Stored records
===
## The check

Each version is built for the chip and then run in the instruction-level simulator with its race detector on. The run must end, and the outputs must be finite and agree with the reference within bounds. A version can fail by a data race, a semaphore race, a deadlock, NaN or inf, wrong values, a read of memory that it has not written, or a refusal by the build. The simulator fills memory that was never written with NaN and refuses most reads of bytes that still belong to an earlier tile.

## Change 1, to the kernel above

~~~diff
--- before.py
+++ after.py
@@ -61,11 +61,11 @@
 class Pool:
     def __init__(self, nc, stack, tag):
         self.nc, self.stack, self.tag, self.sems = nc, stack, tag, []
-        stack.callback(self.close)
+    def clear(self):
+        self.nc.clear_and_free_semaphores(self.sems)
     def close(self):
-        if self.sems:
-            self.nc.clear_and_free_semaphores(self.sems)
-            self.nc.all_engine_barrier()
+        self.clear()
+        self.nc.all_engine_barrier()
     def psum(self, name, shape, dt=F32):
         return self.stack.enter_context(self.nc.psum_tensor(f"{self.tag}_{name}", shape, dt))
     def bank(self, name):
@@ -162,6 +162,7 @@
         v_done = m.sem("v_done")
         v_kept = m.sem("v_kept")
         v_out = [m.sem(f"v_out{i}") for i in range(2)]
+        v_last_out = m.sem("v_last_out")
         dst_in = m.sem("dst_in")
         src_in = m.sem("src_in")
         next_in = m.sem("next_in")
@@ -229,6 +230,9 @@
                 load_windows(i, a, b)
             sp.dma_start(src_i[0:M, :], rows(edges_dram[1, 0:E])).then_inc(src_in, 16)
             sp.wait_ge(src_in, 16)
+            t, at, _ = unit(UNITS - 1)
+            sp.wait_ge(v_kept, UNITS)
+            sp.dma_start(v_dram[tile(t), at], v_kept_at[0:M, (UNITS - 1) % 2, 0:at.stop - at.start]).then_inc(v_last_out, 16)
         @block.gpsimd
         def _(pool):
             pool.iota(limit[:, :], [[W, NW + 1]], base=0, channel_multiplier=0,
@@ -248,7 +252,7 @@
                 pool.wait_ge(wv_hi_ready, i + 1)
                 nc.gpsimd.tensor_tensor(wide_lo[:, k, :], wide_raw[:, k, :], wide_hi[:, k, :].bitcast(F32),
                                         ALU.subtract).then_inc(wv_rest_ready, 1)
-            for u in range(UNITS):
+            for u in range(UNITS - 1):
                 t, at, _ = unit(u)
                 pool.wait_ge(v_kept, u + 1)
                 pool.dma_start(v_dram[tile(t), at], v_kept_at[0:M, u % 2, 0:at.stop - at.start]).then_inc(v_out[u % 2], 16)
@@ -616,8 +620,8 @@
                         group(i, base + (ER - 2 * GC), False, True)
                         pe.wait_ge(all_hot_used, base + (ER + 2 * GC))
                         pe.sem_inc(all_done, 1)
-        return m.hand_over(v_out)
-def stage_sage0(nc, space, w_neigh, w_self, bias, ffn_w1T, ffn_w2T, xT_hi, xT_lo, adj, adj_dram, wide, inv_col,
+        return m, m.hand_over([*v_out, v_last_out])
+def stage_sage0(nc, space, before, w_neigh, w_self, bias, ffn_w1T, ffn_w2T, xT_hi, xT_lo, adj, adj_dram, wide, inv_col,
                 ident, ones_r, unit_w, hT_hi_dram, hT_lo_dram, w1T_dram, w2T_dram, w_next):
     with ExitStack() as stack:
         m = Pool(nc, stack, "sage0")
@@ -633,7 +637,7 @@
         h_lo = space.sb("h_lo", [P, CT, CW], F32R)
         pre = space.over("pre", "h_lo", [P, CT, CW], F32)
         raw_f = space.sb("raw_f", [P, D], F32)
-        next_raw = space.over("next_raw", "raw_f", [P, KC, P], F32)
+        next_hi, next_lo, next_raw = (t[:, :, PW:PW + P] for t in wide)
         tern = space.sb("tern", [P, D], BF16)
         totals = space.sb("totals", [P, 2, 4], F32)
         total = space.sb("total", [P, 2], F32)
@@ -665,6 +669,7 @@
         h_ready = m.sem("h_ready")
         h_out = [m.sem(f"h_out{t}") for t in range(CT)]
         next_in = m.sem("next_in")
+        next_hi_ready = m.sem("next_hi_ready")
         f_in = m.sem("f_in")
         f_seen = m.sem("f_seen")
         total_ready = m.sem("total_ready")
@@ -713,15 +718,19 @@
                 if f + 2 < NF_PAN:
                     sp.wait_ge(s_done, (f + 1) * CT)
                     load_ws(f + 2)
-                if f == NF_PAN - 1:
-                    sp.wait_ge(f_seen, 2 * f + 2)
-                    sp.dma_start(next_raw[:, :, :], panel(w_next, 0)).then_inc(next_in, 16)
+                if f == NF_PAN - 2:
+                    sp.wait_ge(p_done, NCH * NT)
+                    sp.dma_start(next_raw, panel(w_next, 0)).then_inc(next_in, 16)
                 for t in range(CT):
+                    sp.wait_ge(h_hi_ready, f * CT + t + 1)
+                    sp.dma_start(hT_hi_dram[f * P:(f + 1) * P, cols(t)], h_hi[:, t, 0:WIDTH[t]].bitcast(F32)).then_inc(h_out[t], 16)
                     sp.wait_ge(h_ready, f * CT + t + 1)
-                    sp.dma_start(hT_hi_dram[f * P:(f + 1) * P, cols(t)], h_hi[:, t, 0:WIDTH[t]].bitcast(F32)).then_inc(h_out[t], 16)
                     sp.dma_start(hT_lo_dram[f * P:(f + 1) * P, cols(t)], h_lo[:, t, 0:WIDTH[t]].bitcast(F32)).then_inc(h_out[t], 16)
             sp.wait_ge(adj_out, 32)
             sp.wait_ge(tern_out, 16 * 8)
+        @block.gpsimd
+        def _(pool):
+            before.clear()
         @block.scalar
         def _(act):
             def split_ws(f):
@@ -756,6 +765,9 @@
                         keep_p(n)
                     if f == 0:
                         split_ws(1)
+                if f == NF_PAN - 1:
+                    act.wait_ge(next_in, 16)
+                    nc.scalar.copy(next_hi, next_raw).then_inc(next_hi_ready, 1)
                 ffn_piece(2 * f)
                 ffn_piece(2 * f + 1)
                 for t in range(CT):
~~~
===
— What you need to do —
The goal is a faithful transcription of every entry above.

— Task answer —
## The check

Each version is built for the chip and then run in the instruction-level simulator with its race detector on. The run must end, and the outputs must be finite and agree with the reference within bounds. A version can fail by a data race, a semaphore race, a deadlock, NaN or inf, wrong values, a read of memory that it has not written, or a refusal by the build. The simulator fills memory that was never written with NaN and refuses most reads of bytes that still belong to an earlier tile.

## Change 1, to the kernel above

~~~diff
--- before.py
+++ after.py
@@ -61,11 +61,11 @@
 class Pool:
     def __init__(self, nc, stack, tag):
         self.nc, self.stack, self.tag, self.sems = nc, stack, tag, []
-        stack.callback(self.close)
+    def clear(self):
+        self.nc.clear_and_free_semaphores(self.sems)
     def close(self):
-        if self.sems:
-            self.nc.clear_and_free_semaphores(self.sems)
-            self.nc.all_engine_barrier()
+        self.clear()
+        self.nc.all_engine_barrier()
     def psum(self, name, shape, dt=F32):
         return self.stack.enter_context(self.nc.psum_tensor(f"{self.tag}_{name}", shape, dt))
     def bank(self, name):
@@ -162,6 +162,7 @@
         v_done = m.sem("v_done")
         v_kept = m.sem("v_kept")
         v_out = [m.sem(f"v_out{i}") for i in range(2)]
+        v_last_out = m.sem("v_last_out")
         dst_in = m.sem("dst_in")
         src_in = m.sem("src_in")
         next_in = m.sem("next_in")
@@ -229,6 +230,9 @@
                 load_windows(i, a, b)
             sp.dma_start(src_i[0:M, :], rows(edges_dram[1, 0:E])).then_inc(src_in, 16)
             sp.wait_ge(src_in, 16)
+            t, at, _ = unit(UNITS - 1)
+            sp.wait_ge(v_kept, UNITS)
+            sp.dma_start(v_dram[tile(t), at], v_kept_at[0:M, (UNITS - 1) % 2, 0:at.stop - at.start]).then_inc(v_last_out, 16)
         @block.gpsimd
         def _(pool):
             pool.iota(limit[:, :], [[W, NW + 1]], base=0, channel_multiplier=0,
@@ -248,7 +252,7 @@
                 pool.wait_ge(wv_hi_ready, i + 1)
                 nc.gpsimd.tensor_tensor(wide_lo[:, k, :], wide_raw[:, k, :], wide_hi[:, k, :].bitcast(F32),
                                         ALU.subtract).then_inc(wv_rest_ready, 1)
-            for u in range(UNITS):
+            for u in range(UNITS - 1):
                 t, at, _ = unit(u)
                 pool.wait_ge(v_kept, u + 1)
                 pool.dma_start(v_dram[tile(t), at], v_kept_at[0:M, u % 2, 0:at.stop - at.start]).then_inc(v_out[u % 2], 16)
@@ -616,8 +620,8 @@
                         group(i, base + (ER - 2 * GC), False, True)
                         pe.wait_ge(all_hot_used, base + (ER + 2 * GC))
                         pe.sem_inc(all_done, 1)
-        return m.hand_over(v_out)
-def stage_sage0(nc, space, w_neigh, w_self, bias, ffn_w1T, ffn_w2T, xT_hi, xT_lo, adj, adj_dram, wide, inv_col,
+        return m, m.hand_over([*v_out, v_last_out])
+def stage_sage0(nc, space, before, w_neigh, w_self, bias, ffn_w1T, ffn_w2T, xT_hi, xT_lo, adj, adj_dram, wide, inv_col,
                 ident, ones_r, unit_w, hT_hi_dram, hT_lo_dram, w1T_dram, w2T_dram, w_next):
     with ExitStack() as stack:
         m = Pool(nc, stack, "sage0")
@@ -633,7 +637,7 @@
         h_lo = space.sb("h_lo", [P, CT, CW], F32R)
         pre = space.over("pre", "h_lo", [P, CT, CW], F32)
         raw_f = space.sb("raw_f", [P, D], F32)
-        next_raw = space.over("next_raw", "raw_f", [P, KC, P], F32)
+        next_hi, next_lo, next_raw = (t[:, :, PW:PW + P] for t in wide)
         tern = space.sb("tern", [P, D], BF16)
         totals = space.sb("totals", [P, 2, 4], F32)
         total = space.sb("total", [P, 2], F32)
@@ -665,6 +669,7 @@
         h_ready = m.sem("h_ready")
         h_out = [m.sem(f"h_out{t}") for t in range(CT)]
         next_in = m.sem("next_in")
+        next_hi_ready = m.sem("next_hi_ready")
         f_in = m.sem("f_in")
         f_seen = m.sem("f_seen")
         total_ready = m.sem("total_ready")
@@ -713,15 +718,19 @@
                 if f + 2 < NF_PAN:
                     sp.wait_ge(s_done, (f + 1) * CT)
                     load_ws(f + 2)
-                if f == NF_PAN - 1:
-                    sp.wait_ge(f_seen, 2 * f + 2)
-                    sp.dma_start(next_raw[:, :, :], panel(w_next, 0)).then_inc(next_in, 16)
+                if f == NF_PAN - 2:
+                    sp.wait_ge(p_done, NCH * NT)
+                    sp.dma_start(next_raw, panel(w_next, 0)).then_inc(next_in, 16)
                 for t in range(CT):
+                    sp.wait_ge(h_hi_ready, f * CT + t + 1)
+                    sp.dma_start(hT_hi_dram[f * P:(f + 1) * P, cols(t)], h_hi[:, t, 0:WIDTH[t]].bitcast(F32)).then_inc(h_out[t], 16)
                     sp.wait_ge(h_ready, f * CT + t + 1)
-                    sp.dma_start(hT_hi_dram[f * P:(f + 1) * P, cols(t)], h_hi[:, t, 0:WIDTH[t]].bitcast(F32)).then_inc(h_out[t], 16)
                     sp.dma_start(hT_lo_dram[f * P:(f + 1) * P, cols(t)], h_lo[:, t, 0:WIDTH[t]].bitcast(F32)).then_inc(h_out[t], 16)
             sp.wait_ge(adj_out, 32)
             sp.wait_ge(tern_out, 16 * 8)
+        @block.gpsimd
+        def _(pool):
+            before.clear()
         @block.scalar
         def _(act):
             def split_ws(f):
@@ -756,6 +765,9 @@
                         keep_p(n)
                     if f == 0:
                         split_ws(1)
+                if f == NF_PAN - 1:
+                    act.wait_ge(next_in, 16)
+                    nc.scalar.copy(next_hi, next_raw).then_inc(next_hi_ready, 1)
                 ffn_piece(2 * f)
                 ffn_piece(2 * f + 1)
                 for t in range(CT):
~~~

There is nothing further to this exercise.